● **WHAT YOU WILL DO**: Output only the lines below that start at the line containing "The read of" and end at the line containing "Result: the version", with both ends kept.
---------- PROVIDED RECORDS ----------
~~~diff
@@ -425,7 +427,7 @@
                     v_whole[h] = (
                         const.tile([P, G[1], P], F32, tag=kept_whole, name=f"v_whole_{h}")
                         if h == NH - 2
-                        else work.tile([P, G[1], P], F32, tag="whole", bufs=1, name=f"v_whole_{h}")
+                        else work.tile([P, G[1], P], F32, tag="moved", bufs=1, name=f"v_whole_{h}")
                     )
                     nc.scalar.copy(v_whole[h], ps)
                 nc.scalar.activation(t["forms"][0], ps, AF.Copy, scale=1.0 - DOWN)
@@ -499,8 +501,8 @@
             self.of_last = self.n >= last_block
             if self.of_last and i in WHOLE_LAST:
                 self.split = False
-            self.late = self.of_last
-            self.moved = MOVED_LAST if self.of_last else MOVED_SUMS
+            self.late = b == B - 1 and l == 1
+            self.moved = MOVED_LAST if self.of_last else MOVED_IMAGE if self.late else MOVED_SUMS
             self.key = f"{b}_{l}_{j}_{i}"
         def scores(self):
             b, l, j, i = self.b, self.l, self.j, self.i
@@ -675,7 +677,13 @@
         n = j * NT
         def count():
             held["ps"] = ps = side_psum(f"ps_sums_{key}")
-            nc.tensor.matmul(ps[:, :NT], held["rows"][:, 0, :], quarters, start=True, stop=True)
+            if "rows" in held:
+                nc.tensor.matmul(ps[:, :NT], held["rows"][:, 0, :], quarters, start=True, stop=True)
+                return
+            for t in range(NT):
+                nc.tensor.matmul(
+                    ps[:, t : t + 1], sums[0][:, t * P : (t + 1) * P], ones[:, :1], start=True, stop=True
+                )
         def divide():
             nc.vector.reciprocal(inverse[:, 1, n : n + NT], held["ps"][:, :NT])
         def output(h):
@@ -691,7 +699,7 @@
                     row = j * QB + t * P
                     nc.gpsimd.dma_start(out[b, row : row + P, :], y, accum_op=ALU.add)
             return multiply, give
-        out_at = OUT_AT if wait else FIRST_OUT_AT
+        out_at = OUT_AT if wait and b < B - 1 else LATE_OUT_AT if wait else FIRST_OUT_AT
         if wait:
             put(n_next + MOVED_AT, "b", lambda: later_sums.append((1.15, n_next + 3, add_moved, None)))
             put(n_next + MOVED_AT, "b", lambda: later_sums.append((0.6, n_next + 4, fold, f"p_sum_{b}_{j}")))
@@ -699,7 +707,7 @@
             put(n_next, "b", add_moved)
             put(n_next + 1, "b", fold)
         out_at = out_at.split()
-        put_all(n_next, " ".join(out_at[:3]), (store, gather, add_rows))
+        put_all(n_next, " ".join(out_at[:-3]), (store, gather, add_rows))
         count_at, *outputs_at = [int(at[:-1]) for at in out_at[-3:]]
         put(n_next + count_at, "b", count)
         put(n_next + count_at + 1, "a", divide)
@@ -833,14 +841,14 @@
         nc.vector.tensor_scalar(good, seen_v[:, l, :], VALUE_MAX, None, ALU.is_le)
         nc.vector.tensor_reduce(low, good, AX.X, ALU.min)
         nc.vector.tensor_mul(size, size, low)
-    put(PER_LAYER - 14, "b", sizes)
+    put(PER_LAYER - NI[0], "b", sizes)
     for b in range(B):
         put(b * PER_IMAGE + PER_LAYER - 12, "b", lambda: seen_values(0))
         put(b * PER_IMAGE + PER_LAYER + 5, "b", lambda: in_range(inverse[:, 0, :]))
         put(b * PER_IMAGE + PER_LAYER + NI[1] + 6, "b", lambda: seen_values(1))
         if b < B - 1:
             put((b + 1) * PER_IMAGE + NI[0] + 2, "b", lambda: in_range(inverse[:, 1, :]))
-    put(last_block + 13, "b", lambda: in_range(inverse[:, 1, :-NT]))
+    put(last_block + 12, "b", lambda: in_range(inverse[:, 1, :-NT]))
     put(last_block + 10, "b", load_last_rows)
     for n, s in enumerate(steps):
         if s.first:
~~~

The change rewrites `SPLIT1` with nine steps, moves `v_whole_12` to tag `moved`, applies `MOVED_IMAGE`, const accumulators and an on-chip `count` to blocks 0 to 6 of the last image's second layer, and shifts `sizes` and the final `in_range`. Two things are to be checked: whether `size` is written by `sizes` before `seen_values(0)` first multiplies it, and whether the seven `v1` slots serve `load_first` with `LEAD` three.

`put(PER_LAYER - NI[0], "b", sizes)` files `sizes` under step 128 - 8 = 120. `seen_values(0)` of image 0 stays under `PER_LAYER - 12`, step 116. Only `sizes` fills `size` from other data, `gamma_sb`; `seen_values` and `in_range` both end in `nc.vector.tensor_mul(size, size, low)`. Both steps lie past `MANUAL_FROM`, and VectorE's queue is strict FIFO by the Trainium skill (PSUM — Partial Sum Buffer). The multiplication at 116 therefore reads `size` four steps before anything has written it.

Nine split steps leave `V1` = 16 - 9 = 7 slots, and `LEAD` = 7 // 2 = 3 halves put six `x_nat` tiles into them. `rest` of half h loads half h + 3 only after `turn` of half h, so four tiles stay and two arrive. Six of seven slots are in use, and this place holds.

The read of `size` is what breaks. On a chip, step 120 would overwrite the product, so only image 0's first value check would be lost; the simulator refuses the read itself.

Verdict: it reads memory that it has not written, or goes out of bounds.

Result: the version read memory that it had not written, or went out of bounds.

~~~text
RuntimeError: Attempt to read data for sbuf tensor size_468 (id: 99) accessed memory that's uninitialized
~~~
----------
● **ANSWER TO THIS EXERCISE**:
The read of `size` is what breaks. On a chip, step 120 would overwrite the product, so only image 0's first value check would be lost; the simulator refuses the read itself.

Verdict: it reads memory that it has not written, or goes out of bounds.

Result: the version read memory that it had not written, or went out of bounds.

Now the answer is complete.